Los cuidados paliativos buscan mejorar la calidad de vida de los pacientes, tanto adultos como niños, que padecen una enfermedad que limita la vida o es terminal. Su propósito no es curar a un paciente o prolongar su vida. Los cuidados paliativos previenen y alivian el dolor y otros problemas físicos y psicosociales. Cicely Saunders, fundadora del primer hospicio moderno y que dedicó su vida a la defensa de los cuidados paliativos, señaló que los cuidados paliativos tratan de “dar vida a los días, no días a la vida”. La Organización Mundial de la Salud (OMS) reconoce que los cuidados paliativos son una parte integral de la atención sanitaria que debe estar disponible para aquellos que los necesitan. Mientras que los cuidados paliativos a menudo se asocian con el cáncer, un círculo mucho más amplio de pacientes con problemas de salud puede beneficiarse de ellos, incluidos los pacientes en etapas avanzadas de trastornos neurológicos, cardiovasculares, hepáticos o renales.

Uno de los objetivos clave de los cuidados paliativos es ofrecer a los pacientes tratamiento para el dolor. El dolor crónico es un síntoma común de enfermedades como el cáncer y el VIH/Sida, así como otras condiciones, especialmente en la fase terminal de la enfermedad. La OMS estima que alrededor de un 80 por ciento de los pacientes con cáncer y sida y un 67 por ciento de los afectados por enfermedades cardiovasculares o neuropatía obstructiva crónica sufrirán dolores entre moderados y fuertes al final de la vida.

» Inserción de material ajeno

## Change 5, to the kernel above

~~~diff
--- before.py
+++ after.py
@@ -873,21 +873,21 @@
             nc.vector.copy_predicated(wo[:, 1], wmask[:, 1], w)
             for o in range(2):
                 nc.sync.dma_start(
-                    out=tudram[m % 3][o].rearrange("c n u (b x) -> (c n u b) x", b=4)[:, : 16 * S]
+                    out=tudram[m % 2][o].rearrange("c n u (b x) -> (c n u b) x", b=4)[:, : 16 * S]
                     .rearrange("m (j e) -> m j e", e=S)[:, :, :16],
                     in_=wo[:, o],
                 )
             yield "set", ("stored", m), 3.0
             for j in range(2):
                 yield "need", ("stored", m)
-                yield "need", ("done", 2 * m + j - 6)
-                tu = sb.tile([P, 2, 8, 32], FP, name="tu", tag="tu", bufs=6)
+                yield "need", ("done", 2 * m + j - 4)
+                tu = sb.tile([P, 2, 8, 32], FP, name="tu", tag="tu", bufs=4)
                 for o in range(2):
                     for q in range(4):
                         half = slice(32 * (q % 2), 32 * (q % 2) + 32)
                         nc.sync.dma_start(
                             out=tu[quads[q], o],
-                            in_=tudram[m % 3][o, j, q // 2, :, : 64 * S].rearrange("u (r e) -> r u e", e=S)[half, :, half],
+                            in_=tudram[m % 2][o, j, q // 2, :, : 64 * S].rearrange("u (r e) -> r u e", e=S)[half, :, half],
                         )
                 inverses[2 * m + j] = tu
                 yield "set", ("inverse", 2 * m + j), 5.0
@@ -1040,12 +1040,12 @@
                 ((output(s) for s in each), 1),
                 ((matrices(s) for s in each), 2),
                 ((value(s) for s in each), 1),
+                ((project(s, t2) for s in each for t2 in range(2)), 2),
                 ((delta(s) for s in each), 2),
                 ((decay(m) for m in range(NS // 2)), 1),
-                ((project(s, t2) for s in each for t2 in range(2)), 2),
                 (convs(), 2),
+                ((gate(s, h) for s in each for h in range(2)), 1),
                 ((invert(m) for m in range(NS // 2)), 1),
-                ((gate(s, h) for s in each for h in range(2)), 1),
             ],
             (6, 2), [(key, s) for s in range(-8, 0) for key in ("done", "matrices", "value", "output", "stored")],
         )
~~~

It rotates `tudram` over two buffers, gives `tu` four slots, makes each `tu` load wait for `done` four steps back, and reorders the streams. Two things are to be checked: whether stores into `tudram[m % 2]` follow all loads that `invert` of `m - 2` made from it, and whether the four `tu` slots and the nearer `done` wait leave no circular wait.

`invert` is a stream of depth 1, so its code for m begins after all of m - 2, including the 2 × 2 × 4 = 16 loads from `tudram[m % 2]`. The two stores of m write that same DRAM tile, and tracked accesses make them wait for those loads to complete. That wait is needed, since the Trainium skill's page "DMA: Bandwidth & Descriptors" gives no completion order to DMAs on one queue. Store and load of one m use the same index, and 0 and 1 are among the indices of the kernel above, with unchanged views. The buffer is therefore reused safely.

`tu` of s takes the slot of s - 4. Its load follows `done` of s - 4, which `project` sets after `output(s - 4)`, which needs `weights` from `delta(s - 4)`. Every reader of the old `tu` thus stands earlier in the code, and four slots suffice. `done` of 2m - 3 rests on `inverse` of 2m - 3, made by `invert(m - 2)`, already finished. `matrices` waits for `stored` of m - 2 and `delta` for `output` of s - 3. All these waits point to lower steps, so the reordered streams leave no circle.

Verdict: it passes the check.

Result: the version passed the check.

El dolor de moderado a severo tiene un profundo impacto en la calidad de vida. El dolor persistente tiene una serie de consecuencias físicas, psicológicas y sociales. Puede provocar movilidad reducida y la consiguiente pérdida de fuerza; comprometer el sistema inmunológico, e interferir en la capacidad de una persona para comer, concentrarse, dormir o interactuar con los demás. Un estudio de la OMS halló que las personas que viven con dolor crónico tienen cuatro veces más probabilidades de sufrir depresión o ansiedad. 6 El efecto físico del dolor crónico y la tensión psicológica que causa puede incluso influir en el curso de la enfermedad, tal como señala la OMS en sus directrices de control del cáncer, “El dolor puede matar”. Las consecuencias sociales incluyen la incapacidad para trabajar; cuidar de uno mismo, los niños u otros miembros de la familia; participar en actividades sociales y aceptar la muerte.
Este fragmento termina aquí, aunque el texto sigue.